@mahgister Quick fix:
Qualifying statements like,
- “music is about visible architecture and rhythmical times”
- “music is not about tonality versus atonality”
- “music is about feeling, willing and thinking”
- “in serialism music is disconnected of the natural rhythms of human metabolism”
with a simple statement of “in my opinion,” or “in my experience” cures such statements of their erroneousness.
Everyone’s opinion is valid. One may be better at arguing the usefulness of their opinion than another, but this has no bearing on the validity of a person’s opinion.
Thusly, if you were to qualify those statements of yours in such a way, they would be entirely valid statements.
When such statements are made without that qualification, their validity is dubious at best, non-existent at worst.
8,000,000,000 people here, each of them with a definition of what music “is” and what music “is about,” each of them perfectly valid.

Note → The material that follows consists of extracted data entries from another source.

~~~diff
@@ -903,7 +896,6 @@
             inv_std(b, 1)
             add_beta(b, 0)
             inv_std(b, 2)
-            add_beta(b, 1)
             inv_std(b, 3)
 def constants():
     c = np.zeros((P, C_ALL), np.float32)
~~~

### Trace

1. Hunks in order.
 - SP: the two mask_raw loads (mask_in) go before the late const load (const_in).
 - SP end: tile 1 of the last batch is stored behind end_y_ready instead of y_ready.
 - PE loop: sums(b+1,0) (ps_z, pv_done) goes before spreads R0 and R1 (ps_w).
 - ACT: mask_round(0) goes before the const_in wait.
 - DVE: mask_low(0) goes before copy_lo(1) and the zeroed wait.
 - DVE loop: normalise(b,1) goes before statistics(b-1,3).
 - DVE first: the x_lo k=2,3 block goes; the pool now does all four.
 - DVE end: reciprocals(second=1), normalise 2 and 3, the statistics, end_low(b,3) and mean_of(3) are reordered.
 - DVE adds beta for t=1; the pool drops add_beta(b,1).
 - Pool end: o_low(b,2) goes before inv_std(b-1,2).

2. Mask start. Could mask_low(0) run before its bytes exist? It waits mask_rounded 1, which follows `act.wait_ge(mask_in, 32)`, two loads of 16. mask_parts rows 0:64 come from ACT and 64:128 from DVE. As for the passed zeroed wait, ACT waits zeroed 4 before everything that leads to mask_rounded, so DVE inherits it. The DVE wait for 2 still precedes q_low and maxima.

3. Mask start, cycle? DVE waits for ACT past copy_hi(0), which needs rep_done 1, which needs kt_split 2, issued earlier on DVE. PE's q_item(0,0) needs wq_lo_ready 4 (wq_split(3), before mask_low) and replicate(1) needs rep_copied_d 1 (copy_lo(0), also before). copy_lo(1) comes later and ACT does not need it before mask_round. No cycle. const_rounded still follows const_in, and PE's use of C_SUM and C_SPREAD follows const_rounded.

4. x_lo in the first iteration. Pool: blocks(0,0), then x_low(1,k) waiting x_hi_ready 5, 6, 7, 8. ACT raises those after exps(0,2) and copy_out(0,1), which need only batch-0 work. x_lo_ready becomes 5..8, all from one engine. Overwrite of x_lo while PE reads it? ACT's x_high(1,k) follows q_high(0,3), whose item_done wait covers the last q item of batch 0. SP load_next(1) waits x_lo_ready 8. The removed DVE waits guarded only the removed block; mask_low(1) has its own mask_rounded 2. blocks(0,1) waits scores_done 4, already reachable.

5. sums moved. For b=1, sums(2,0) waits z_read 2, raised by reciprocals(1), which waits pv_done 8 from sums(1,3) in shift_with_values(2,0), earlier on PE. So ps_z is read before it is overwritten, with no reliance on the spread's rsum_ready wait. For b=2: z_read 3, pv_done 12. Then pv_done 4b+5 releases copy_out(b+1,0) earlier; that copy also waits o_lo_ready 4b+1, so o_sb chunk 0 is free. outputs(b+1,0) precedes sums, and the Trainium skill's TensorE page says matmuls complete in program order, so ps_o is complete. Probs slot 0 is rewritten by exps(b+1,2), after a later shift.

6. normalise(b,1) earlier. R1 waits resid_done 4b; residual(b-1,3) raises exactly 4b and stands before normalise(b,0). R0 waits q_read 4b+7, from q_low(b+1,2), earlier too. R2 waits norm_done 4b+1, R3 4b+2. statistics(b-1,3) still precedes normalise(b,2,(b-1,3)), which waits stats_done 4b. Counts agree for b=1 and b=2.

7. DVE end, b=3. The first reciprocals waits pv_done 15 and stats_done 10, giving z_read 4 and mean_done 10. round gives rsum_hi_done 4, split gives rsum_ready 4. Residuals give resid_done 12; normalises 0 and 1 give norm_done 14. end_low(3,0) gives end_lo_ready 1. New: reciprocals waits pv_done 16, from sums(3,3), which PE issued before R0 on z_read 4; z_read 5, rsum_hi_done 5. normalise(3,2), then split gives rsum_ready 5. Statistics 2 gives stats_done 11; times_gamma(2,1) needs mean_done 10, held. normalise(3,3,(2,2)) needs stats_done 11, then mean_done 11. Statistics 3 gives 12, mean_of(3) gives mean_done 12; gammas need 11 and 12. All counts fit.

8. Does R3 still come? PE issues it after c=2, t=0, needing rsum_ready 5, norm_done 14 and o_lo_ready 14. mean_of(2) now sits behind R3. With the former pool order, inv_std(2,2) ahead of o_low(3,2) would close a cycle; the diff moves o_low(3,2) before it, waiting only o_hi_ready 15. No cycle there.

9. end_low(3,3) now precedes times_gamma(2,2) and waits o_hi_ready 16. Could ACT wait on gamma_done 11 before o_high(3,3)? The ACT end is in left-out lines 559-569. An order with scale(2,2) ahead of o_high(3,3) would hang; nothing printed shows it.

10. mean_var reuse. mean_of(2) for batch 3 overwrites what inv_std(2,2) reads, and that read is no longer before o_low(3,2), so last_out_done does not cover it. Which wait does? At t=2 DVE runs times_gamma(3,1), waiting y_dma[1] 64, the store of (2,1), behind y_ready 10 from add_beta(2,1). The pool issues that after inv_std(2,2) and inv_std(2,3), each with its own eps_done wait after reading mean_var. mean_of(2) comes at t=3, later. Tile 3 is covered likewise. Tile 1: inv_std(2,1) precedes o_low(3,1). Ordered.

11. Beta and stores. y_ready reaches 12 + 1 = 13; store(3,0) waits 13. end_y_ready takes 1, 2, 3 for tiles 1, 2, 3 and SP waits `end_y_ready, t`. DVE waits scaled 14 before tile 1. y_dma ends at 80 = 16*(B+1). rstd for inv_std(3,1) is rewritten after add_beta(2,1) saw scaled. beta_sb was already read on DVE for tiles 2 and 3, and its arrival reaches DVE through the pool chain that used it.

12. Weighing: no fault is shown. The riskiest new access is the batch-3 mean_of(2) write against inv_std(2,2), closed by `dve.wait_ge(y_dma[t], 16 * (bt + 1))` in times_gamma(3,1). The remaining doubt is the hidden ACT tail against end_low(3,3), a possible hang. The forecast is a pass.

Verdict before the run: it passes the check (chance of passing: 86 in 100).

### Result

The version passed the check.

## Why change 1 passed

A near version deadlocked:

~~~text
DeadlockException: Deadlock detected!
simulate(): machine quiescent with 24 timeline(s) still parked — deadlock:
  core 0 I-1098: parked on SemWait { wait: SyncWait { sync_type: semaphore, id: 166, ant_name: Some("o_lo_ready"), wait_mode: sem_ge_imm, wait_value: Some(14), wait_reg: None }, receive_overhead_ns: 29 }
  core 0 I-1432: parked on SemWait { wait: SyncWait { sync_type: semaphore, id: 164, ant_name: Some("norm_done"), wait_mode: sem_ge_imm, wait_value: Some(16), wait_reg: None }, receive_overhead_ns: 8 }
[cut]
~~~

There is no practical definition for “music” other than “created sound.”
For many people, music is indeed all of the things you said it is not, and is indeed none of the things you said that is. They, just as you, are entirely valid in those definitions.
Many people pick a streaming station and let the algorithms decide the sounds their speakers emit. Music for them is something of a utilitarian aid to daily modern life.
For many people, music is indeed “about” tonality versus atonality.
Many people are non-plussed with music that presents traditionally “beautiful” harmonic and rhythmic content. Something else excites them, music with less traditional harmonic and rhythmic content, something that would likely cause the former person to cover their ears and promptly turn the music off.
Many people are in love with something like Schubert, Tchaikovsky or Rachmaninov or, in modern terms, Mancini, Bacharach, and Wilson.
Shoenberg, Boulez and Ligeti, or Beefheart, Can, or late-era Scott Walker won’t do much for them.
Again, beyond “created sound,” there is virtually no practical definition for what music “is” or what it “is about.”